● **YOUR INSTRUCTIONS**: Which lines below fall between the one containing "every image's norm." and the one containing "rows just filled."? Repeat them exactly, counting both of those lines, and add nothing else.

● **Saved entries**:

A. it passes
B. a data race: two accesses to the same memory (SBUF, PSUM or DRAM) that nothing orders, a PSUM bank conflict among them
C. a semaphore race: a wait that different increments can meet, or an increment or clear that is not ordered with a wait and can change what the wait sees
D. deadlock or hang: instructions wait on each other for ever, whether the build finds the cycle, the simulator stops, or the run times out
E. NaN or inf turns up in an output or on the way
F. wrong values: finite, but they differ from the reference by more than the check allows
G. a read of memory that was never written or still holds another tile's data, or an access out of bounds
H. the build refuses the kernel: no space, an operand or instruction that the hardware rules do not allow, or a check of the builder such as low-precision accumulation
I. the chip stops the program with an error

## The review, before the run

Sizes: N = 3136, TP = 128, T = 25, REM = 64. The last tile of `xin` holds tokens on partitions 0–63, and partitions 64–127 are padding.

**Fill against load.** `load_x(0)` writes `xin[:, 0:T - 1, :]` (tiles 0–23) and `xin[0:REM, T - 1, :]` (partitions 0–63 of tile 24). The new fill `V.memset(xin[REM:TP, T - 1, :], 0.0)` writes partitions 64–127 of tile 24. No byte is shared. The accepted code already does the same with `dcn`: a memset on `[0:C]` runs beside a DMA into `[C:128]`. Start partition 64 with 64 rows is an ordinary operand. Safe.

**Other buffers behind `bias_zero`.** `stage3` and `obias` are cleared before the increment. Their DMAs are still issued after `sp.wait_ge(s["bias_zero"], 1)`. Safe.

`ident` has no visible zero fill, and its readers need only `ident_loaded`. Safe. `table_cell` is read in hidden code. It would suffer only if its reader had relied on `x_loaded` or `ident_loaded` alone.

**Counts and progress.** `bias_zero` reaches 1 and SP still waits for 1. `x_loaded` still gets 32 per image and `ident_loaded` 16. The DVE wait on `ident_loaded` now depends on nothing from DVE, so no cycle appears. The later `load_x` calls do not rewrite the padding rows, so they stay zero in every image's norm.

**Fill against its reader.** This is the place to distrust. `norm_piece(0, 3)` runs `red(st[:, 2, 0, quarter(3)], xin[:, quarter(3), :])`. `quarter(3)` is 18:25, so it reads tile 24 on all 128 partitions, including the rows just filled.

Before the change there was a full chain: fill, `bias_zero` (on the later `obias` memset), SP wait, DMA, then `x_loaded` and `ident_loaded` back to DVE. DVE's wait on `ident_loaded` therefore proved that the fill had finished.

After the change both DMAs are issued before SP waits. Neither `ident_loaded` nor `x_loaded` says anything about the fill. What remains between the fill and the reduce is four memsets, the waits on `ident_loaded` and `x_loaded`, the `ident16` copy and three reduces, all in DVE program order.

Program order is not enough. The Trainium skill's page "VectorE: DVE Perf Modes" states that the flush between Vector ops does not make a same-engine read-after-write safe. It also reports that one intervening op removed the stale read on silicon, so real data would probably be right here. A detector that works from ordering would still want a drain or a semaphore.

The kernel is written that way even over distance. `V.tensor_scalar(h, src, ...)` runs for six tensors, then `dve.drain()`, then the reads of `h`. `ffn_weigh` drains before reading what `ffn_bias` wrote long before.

● **ANSWER TO THE PROBLEM**:
**Counts and progress.** `bias_zero` reaches 1 and SP still waits for 1. `x_loaded` still gets 32 per image and `ident_loaded` 16. The DVE wait on `ident_loaded` now depends on nothing from DVE, so no cycle appears. The later `load_x` calls do not rewrite the padding rows, so they stay zero in every image's norm.

**Fill against its reader.** This is the place to distrust. `norm_piece(0, 3)` runs `red(st[:, 2, 0, quarter(3)], xin[:, quarter(3), :])`. `quarter(3)` is 18:25, so it reads tile 24 on all 128 partitions, including the rows just filled.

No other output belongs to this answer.